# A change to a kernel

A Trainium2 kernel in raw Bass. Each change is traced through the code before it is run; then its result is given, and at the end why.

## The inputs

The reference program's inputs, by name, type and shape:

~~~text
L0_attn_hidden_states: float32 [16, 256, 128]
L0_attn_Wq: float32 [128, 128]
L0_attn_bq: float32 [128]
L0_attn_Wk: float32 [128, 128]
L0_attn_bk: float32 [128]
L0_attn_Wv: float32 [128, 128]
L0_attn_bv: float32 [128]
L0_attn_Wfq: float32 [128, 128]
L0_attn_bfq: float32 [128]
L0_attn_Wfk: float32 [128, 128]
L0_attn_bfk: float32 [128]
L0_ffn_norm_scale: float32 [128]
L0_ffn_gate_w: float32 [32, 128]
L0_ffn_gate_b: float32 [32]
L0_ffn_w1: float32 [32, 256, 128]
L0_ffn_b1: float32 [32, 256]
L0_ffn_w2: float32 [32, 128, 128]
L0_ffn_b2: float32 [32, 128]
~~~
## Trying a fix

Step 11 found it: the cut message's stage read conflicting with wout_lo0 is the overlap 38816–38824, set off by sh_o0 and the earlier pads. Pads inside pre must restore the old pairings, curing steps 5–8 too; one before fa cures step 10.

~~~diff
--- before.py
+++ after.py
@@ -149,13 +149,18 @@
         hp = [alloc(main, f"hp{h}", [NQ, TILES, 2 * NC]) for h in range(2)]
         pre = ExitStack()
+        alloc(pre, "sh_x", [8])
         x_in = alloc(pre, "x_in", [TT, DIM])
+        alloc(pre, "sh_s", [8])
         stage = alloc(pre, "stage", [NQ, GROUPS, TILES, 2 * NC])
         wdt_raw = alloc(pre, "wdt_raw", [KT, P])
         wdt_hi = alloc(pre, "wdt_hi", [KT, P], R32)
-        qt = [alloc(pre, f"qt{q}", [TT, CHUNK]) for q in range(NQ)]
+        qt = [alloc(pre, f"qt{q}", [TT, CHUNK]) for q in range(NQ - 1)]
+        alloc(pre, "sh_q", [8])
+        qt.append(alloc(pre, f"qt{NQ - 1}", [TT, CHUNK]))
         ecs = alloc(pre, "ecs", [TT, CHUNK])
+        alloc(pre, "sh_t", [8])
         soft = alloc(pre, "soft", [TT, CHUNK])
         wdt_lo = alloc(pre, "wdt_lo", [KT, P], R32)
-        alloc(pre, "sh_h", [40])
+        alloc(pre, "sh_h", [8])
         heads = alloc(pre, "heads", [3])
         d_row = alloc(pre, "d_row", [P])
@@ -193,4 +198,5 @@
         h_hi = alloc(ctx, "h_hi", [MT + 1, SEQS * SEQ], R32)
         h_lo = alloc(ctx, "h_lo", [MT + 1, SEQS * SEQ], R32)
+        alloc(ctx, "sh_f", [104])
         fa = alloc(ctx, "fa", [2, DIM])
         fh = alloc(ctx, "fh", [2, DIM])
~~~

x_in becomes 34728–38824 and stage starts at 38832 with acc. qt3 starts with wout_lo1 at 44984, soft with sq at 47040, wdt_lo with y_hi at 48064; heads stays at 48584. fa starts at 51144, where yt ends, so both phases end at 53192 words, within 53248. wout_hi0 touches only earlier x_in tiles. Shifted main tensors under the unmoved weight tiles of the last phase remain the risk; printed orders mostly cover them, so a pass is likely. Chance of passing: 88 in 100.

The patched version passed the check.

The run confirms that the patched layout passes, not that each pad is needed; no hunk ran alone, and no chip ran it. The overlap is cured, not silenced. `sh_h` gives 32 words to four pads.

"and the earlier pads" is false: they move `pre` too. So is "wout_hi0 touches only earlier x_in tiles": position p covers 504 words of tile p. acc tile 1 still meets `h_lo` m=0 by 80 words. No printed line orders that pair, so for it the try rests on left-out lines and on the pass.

▬▬▬▬▬▬▬▬▬▬

- **Work task**
Repeat all the material exactly as it stands.

- **Exercise result**
# A change to a kernel

A Trainium2 kernel in raw Bass. Each change is traced through the code before it is run; then its result is given, and at the end why.

## The inputs

The reference program's inputs, by name, type and shape:

~~~text
L0_attn_hidden_states: float32 [16, 256, 128]
L0_attn_Wq: float32 [128, 128]
L0_attn_bq: float32 [128]
L0_attn_Wk: float32 [128, 128]
L0_attn_bk: float32 [128]
L0_attn_Wv: float32 [128, 128]
L0_attn_bv: float32 [128]
L0_attn_Wfq: float32 [128, 128]
L0_attn_bfq: float32 [128]
L0_attn_Wfk: float32 [128, 128]
L0_attn_bfk: float32 [128]
L0_ffn_norm_scale: float32 [128]
L0_ffn_gate_w: float32 [32, 128]
L0_ffn_gate_b: float32 [32]
L0_ffn_w1: float32 [32, 256, 128]
L0_ffn_b1: float32 [32, 256]
L0_ffn_w2: float32 [32, 128, 128]
L0_ffn_b2: float32 [32, 128]
~~~
## Trying a fix

Step 11 found it: the cut message's stage read conflicting with wout_lo0 is the overlap 38816–38824, set off by sh_o0 and the earlier pads. Pads inside pre must restore the old pairings, curing steps 5–8 too; one before fa cures step 10.

~~~diff
--- before.py
+++ after.py
@@ -149,13 +149,18 @@
         hp = [alloc(main, f"hp{h}", [NQ, TILES, 2 * NC]) for h in range(2)]
         pre = ExitStack()
+        alloc(pre, "sh_x", [8])
         x_in = alloc(pre, "x_in", [TT, DIM])
+        alloc(pre, "sh_s", [8])
         stage = alloc(pre, "stage", [NQ, GROUPS, TILES, 2 * NC])
         wdt_raw = alloc(pre, "wdt_raw", [KT, P])
         wdt_hi = alloc(pre, "wdt_hi", [KT, P], R32)
-        qt = [alloc(pre, f"qt{q}", [TT, CHUNK]) for q in range(NQ)]
+        qt = [alloc(pre, f"qt{q}", [TT, CHUNK]) for q in range(NQ - 1)]
+        alloc(pre, "sh_q", [8])
+        qt.append(alloc(pre, f"qt{NQ - 1}", [TT, CHUNK]))
         ecs = alloc(pre, "ecs", [TT, CHUNK])
+        alloc(pre, "sh_t", [8])
         soft = alloc(pre, "soft", [TT, CHUNK])
         wdt_lo = alloc(pre, "wdt_lo", [KT, P], R32)
-        alloc(pre, "sh_h", [40])
+        alloc(pre, "sh_h", [8])
         heads = alloc(pre, "heads", [3])
         d_row = alloc(pre, "d_row", [P])
@@ -193,4 +198,5 @@
         h_hi = alloc(ctx, "h_hi", [MT + 1, SEQS * SEQ], R32)
         h_lo = alloc(ctx, "h_lo", [MT + 1, SEQS * SEQ], R32)
+        alloc(ctx, "sh_f", [104])
         fa = alloc(ctx, "fa", [2, DIM])
         fh = alloc(ctx, "fh", [2, DIM])
~~~

x_in becomes 34728–38824 and stage starts at 38832 with acc. qt3 starts with wout_lo1 at 44984, soft with sq at 47040, wdt_lo with y_hi at 48064; heads stays at 48584. fa starts at 51144, where yt ends, so both phases end at 53192 words, within 53248. wout_hi0 touches only earlier x_in tiles. Shifted main tensors under the unmoved weight tiles of the last phase remain the risk; printed orders mostly cover them, so a pass is likely. Chance of passing: 88 in 100.

The patched version passed the check.

The run confirms that the patched layout passes, not that each pad is needed; no hunk ran alone, and no chip ran it. The overlap is cured, not silenced. `sh_h` gives 32 words to four pads.

"and the earlier pads" is false: they move `pre` too. So is "wout_hi0 touches only earlier x_in tiles": position p covers 504 words of tile p. acc tile 1 still meets `h_lo` m=0 by 80 words. No printed line orders that pair, so for it the try rests on left-out lines and on the pass.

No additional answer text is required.